The Paper, Issue One
Founded earlier this year, The Paper, or Y Papur, uses a nihilistic sense of humour to explore contemporary Welsh culture. The first issue offered a deep dive into the brain drain, or “the idea that everyone worth listening to has fucked off to England, leaving this magazine as the crude handiwork of the unambitious mutants still cutting about here,” its founders told CR.
Surrounding the tear-stained face on the cover are eccentric, shouty coverlines that knowingly reference gossip magazines, and perhaps unwittingly, the more obscure end of Wales Online.
As part of an issue that journeyed into the new Napoleon film with director Ridley Scott, plus his two lead stars Joaquin Phoenix and Vanessa Kirby, Empire revealed not one but two cover designs for readers to get stuck into. The subscriber exclusive cover stars a striking geometric interpretation of one of history’s wildest warmongers, illustrated by Noma Bar in his signature style.
Little White Lies, Issue 100
Little White Lies’ eye-catching covers are designed to be a dual showcase of both its house style and the style of the commissioned artist. The indie mag’s 100th issue is no exception, with four collectible covers and a specially designed slip case. The illustrated covers feature hidden references to all 99 back issues of the magazine (one for the film nerds!) and, when combined, also create a single image of a party in an apartment block.

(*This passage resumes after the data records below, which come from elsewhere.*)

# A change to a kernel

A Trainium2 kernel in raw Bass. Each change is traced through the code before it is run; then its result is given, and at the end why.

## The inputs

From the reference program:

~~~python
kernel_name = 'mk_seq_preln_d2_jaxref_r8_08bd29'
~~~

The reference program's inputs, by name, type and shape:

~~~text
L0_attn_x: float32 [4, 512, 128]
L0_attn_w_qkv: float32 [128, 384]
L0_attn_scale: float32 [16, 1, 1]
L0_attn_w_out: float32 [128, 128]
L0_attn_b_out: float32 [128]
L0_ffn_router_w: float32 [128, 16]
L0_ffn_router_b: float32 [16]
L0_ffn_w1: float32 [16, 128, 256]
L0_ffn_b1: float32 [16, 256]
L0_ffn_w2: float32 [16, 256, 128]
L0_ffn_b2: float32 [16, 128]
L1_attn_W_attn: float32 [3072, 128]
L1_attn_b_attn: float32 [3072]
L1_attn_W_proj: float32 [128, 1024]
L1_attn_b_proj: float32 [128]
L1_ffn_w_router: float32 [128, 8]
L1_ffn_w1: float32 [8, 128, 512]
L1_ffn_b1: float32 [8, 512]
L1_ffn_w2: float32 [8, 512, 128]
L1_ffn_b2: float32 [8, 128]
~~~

The New Yorker, The Race for Office
Barry Blitt has become well known for his cartoons and illustrations that lampoon political figures and take a satirical slant on the world. Since 1992, Blitt has created more than 100 covers for the New Yorker. One of his most recent features a particularly amusing illustration of Biden and Trump jockeying for position with zimmer frames in tow, highlighting the irony and absurdity of the advanced-age politicians currently vying for top office.
Port, Issue 33
A masthead on the front of a magazine usually acts as a signpost to readers passing by the newsstand. Port’s recent redesign, led by Uncommon’s Matt Curtis, eschews that logic, but in freeing itself from traditional constraints has actually resulted in covers that leap out from the shelf.

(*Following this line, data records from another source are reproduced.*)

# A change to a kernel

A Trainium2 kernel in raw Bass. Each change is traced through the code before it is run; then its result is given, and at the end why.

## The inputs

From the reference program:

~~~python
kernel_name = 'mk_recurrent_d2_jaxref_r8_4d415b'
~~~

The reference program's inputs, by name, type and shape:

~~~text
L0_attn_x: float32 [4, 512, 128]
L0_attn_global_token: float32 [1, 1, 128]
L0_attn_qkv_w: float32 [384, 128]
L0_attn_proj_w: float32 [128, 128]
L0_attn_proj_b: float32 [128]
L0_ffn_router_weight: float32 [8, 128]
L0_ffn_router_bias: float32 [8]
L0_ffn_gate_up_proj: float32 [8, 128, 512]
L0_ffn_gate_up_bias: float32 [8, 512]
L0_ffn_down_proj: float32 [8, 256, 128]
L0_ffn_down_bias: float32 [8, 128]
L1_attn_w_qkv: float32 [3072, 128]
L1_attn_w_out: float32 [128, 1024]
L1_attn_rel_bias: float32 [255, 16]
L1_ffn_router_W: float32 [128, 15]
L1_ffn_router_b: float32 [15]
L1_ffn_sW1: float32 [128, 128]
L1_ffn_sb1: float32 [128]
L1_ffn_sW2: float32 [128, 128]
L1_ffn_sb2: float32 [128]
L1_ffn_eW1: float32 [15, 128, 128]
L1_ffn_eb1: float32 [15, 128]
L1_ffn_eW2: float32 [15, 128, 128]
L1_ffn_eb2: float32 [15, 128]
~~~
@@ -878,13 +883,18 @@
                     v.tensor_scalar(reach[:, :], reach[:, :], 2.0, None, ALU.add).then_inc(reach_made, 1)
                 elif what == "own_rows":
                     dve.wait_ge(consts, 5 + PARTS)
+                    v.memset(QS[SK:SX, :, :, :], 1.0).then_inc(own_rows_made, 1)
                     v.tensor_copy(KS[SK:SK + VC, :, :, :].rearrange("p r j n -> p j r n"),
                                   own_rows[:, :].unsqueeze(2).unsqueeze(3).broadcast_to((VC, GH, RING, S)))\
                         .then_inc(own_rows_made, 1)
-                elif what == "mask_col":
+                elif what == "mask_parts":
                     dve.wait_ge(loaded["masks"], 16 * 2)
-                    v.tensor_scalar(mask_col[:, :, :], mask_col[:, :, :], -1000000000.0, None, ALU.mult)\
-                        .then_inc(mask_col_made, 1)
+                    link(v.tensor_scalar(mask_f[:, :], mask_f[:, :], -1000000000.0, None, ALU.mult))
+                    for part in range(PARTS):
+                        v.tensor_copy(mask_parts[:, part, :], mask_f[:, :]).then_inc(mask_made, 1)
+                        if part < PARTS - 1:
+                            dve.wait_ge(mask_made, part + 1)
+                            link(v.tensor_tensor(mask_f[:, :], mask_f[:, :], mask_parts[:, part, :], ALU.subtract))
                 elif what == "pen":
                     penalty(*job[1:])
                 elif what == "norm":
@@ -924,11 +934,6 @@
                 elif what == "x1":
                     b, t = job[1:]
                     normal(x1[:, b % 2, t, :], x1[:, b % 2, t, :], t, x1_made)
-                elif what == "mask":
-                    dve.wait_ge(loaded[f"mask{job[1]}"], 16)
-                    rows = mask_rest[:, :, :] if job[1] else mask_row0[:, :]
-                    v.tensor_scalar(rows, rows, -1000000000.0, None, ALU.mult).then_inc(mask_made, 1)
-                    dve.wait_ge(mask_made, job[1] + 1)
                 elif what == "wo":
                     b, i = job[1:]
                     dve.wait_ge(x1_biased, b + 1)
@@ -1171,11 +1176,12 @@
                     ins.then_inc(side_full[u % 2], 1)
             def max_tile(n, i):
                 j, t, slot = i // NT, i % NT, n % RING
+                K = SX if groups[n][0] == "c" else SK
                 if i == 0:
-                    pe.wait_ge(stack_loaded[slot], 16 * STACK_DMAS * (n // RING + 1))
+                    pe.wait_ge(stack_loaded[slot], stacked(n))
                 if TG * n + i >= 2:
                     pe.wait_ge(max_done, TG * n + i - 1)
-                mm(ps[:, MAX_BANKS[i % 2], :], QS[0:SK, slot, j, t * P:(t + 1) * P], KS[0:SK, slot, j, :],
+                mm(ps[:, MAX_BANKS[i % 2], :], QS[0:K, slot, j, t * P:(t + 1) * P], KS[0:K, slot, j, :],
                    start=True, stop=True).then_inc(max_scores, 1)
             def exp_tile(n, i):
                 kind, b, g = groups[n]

Doing away with a consistent wordmark, the magazine’s name has instead been scrawled in the unique handwriting of each cover star – ranging from actor Franz Rogowski’s staccato version to Taika Waititi’s unevenly sized lettering that expands and contracts across the cover.
Objectiv, A Stain That Will Remain
The Israeli-Palestinian conflict has come into sharp focus in light of recent events, with thousands of people across the world taking to the streets to call for a permanent ceasefire in Gaza and a mutual hostage exchange.
Newspapers and magazines have also been addressing the conflict in their coverage; this cover for Slovenian newspaper Dnevnik’s weekly supplement illustrates the power of a single image, with a blood-coloured stain that starts on the front but runs through the entire issue.
The Face, Issue 17
Celeb cover shoots often have a tendency to veer towards the formulaic, but the Face’s recent shoot with Olivia Rodrigo is arguably equally as delightful as W’s Jennifer Coolidge cover mentioned earlier. The magazine enlisted the help of legendary American photographer Jim Goldberg and his experimental approach – which combines documentary style imagery with handwritten scribbles – to show a different side of a pop star whose picture already adorns teenagers’ bedroom walls around the world.